The second part is data exploration/analysis, and formal definition of the problem from a data mining perspective. This includes performing (and describing what you have done) for:

Literature survey: Identify and discuss at least three research papers that address the same or a similar problem. Briefly summarize what they have done and how what you are doing is different.
Data loading/cleaing
Results of initial data exploration / feature selection
Discussion of the specific data mining task (classification, regression, clustering, pattern discovery, ...) - input to be used, output, etc.

Part 3: Final Report and Presentation due April 25

The third part requires that you perform the data mining task you have determined, analyze the results, and discuss how they address the general problem.

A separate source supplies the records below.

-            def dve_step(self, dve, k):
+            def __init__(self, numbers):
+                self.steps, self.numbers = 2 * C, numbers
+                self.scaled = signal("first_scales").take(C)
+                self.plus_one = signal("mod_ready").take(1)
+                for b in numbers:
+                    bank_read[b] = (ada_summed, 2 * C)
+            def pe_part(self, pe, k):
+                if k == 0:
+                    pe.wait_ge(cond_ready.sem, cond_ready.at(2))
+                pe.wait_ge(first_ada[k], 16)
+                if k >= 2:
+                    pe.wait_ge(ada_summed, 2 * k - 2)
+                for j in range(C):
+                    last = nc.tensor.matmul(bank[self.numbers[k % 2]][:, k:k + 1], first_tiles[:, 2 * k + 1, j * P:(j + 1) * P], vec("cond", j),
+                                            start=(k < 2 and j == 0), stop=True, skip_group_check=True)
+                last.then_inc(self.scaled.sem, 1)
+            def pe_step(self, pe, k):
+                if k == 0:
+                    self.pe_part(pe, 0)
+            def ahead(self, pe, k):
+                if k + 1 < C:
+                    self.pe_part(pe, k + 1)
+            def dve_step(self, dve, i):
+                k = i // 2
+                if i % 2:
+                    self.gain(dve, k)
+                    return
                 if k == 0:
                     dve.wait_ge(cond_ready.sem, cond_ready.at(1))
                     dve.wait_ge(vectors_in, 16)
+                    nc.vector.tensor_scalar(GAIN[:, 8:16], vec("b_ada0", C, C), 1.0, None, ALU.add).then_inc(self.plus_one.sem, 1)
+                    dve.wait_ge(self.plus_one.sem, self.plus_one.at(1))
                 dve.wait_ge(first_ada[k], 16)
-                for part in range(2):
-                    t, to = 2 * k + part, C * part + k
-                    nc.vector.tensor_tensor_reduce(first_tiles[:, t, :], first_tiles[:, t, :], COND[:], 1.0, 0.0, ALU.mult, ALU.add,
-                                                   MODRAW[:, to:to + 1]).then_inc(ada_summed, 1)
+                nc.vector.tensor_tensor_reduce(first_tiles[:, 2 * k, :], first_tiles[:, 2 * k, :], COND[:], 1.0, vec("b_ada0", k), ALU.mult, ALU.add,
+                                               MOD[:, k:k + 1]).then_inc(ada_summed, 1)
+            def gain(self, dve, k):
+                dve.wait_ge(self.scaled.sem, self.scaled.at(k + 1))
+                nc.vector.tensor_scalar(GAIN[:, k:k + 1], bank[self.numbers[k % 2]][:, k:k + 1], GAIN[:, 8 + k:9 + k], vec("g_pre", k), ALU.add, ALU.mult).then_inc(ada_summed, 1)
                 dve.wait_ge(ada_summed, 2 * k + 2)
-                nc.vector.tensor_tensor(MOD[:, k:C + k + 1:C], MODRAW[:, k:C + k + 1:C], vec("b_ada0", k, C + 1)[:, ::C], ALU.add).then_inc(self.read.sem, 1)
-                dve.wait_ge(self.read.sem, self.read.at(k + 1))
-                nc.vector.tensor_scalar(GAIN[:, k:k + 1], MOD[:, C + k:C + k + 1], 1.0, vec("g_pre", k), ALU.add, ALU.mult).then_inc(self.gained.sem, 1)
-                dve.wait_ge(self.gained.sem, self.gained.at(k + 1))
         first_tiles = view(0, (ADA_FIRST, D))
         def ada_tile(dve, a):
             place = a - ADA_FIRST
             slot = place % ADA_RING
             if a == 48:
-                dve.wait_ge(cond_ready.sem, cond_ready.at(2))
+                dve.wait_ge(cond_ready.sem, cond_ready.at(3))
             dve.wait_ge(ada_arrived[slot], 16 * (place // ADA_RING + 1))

This involves:

How you have solved the task (algorithms used, or describe new ones developed) and discussion of outcomes
Formally analyze outcomes - are they robust? How well can you expect them to generalize to the future or other domains (as appropriate for the problem)? How well do your methods perform?
Do the insights you have gained address the original problem? Do you have reason to believe that this could improve the state-of-the-art for that problem?
Discuss the contribution of each team member to the project. If the team does not come to agreement on this portion of the writeup, there will be an opportunity for you to submit an individual addendum separate from the team document.

Each part should be submitted through Gradescope as a PDF. Part 1 is maximum 2 pages, Part 2 is maximum 5 pages, and Part 3 is maximum 10 pages. While not required, we encourage you to follow the Springer LNCS format; this will ensure you have sufficient space given the page limits.

For Part 3, you will also need to prepare and submit (as a PDF in Gradescope) a four slide presentation, capturing (in 7 minutes) the problem, key ideas, outcomes, and challenges. You will make a final presentation in class. While not strictly required, we encourage you to share the presentation responsibilities among all team members (while not always easy, this works very well and gives a great impression when you manage to do it well.)

More details will be provided as the term progresses.